La pagina regionale raccoglie il quadro completo: tradizioni, città e tutte le gelaterie del Lazio seguite dalla guida.
Cosa assaggiare al banco
Per giudicare una gelateria bastano due assaggi scelti bene: un gusto "nudo" come il fior di latte, che non perdona scorciatoie, e un sorbetto del periodo. Il gusto simbolo regionale — ricotta e visciole per il Lazio — è la terza tappa consigliata dalla guida.
Le stagioni contano: agrumi e creme ricche d'inverno, frutta a nocciolo e sorbetti d'estate. Un banco che propone fragola a dicembre sta raccontando una storia diversa da quella del gelato artigianale.
Gelaterie vicine a Roma
A Roma e dintorni la guida segue anche 4F, Al 7º gusto e Billy's Ice: le schede sono collegate qui sotto. Confrontare due o tre banchi nella stessa uscita è il modo più onesto di farsi un'idea del livello della zona.
Domande frequenti su Pasticceria Il Giglio
Dove si trova Pasticceria Il Giglio?
Pasticceria Il Giglio si trova in Via di Casalotti 40, a Roma (Lazio). La mappa nella scheda mostra la posizione esatta e apre le indicazioni stradali.
Quali sono gli orari di Pasticceria Il Giglio?
Secondo le fonti pubbliche: lun–sab 06:00–21:30. Orari e aperture stagionali possono cambiare: per visite da lontano conviene una verifica diretta.
Che gusto provare nel Lazio?
Il gusto simbolo della regione su questa guida è ricotta e visciole: un buon primo assaggio, insieme ai classici che rivelano ogni laboratorio — fior di latte, crema e i sorbetti di stagione.
Ci sono altre gelaterie a Roma?
Sì: la guida segue 156 gelaterie a Roma. L'elenco completo, comune per comune, è nella pagina della regione Lazio.
Come capire se una gelateria è davvero artigianale?
Dai segnali del laboratorio: gusti che seguono le stagioni, colori naturali (il pistacchio vero non è verde brillante), carapine coperte o pozzetti, e una lista di gusti che cambia durante l'anno.
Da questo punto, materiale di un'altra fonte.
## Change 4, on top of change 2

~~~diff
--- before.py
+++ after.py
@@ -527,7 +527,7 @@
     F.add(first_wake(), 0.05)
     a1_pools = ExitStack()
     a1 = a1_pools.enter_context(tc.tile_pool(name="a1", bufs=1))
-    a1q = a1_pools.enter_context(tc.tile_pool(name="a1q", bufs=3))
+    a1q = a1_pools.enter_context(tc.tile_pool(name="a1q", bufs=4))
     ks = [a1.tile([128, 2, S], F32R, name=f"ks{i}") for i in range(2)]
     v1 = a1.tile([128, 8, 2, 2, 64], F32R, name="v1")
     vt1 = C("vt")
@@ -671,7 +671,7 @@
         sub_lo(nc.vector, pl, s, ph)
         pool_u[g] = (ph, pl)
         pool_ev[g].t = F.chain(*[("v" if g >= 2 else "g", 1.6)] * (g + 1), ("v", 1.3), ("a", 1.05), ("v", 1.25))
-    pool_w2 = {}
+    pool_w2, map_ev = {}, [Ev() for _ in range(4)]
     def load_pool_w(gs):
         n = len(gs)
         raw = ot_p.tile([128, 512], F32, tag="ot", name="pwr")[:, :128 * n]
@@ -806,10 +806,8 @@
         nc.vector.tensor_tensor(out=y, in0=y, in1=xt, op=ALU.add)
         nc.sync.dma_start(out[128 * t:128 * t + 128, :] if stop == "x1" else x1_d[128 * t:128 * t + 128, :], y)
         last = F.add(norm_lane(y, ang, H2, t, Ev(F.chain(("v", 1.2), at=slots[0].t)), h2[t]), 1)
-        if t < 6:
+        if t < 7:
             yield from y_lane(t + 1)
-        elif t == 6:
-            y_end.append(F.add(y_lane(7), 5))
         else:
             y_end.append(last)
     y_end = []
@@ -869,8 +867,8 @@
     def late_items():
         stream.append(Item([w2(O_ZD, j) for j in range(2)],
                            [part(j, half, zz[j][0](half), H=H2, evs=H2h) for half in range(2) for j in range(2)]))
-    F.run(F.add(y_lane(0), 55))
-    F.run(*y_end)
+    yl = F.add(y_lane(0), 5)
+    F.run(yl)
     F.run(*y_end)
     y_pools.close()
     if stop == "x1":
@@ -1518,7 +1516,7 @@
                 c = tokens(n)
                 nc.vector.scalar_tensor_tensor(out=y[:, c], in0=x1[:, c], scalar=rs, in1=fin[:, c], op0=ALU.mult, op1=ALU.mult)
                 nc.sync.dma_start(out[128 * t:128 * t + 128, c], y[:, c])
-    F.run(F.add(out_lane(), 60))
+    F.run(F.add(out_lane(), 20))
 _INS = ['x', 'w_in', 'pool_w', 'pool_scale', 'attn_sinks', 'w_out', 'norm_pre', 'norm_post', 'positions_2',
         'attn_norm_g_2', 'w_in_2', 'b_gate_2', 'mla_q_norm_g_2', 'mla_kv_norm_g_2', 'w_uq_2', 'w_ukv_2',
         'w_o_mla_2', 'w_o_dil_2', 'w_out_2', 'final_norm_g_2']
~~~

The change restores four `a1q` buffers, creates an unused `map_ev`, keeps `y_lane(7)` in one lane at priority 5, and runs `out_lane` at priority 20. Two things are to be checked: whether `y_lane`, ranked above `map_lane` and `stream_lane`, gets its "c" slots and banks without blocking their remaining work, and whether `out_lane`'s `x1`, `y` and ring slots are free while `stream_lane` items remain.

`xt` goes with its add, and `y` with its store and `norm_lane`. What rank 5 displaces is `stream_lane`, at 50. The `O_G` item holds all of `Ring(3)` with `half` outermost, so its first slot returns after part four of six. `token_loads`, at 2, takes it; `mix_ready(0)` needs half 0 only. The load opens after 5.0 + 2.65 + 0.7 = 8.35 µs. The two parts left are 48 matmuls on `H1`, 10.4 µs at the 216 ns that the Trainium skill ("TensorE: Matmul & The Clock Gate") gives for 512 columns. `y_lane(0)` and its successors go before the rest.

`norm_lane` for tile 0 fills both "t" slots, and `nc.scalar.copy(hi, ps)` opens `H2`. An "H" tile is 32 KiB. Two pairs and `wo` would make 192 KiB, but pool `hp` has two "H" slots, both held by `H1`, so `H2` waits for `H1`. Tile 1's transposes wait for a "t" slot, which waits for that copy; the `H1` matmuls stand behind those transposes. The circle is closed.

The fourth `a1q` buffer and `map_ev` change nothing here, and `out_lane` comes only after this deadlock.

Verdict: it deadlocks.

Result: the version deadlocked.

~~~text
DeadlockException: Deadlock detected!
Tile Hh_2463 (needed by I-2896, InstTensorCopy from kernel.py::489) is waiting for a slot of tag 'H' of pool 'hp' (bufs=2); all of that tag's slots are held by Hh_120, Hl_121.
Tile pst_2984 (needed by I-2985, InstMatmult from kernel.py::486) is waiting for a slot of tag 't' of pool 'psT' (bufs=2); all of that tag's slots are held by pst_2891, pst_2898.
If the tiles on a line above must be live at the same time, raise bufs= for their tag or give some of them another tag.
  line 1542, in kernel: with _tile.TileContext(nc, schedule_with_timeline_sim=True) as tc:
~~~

L'insegna "artigianale" da sola non basta: contano il banco e ciò che ci ruota sopra.
Perché alcune schede hanno più informazioni di altre?
La regola della guida è semplice: meglio un campo vuoto di un dato inventato. Ogni scheda mostra le informazioni confermate al momento dell'ultimo aggiornamento, e cresce nel tempo insieme alle fonti.
Le informazioni di questa scheda sono verificate?
La scheda riporta solo dati confermati da fonti pubbliche — tra cui OpenStreetMap — e dall'archivio della guida: quando un'informazione non è verificabile viene omessa, non inventata. Nessuna gelateria può pagare per la scheda o per la posizione.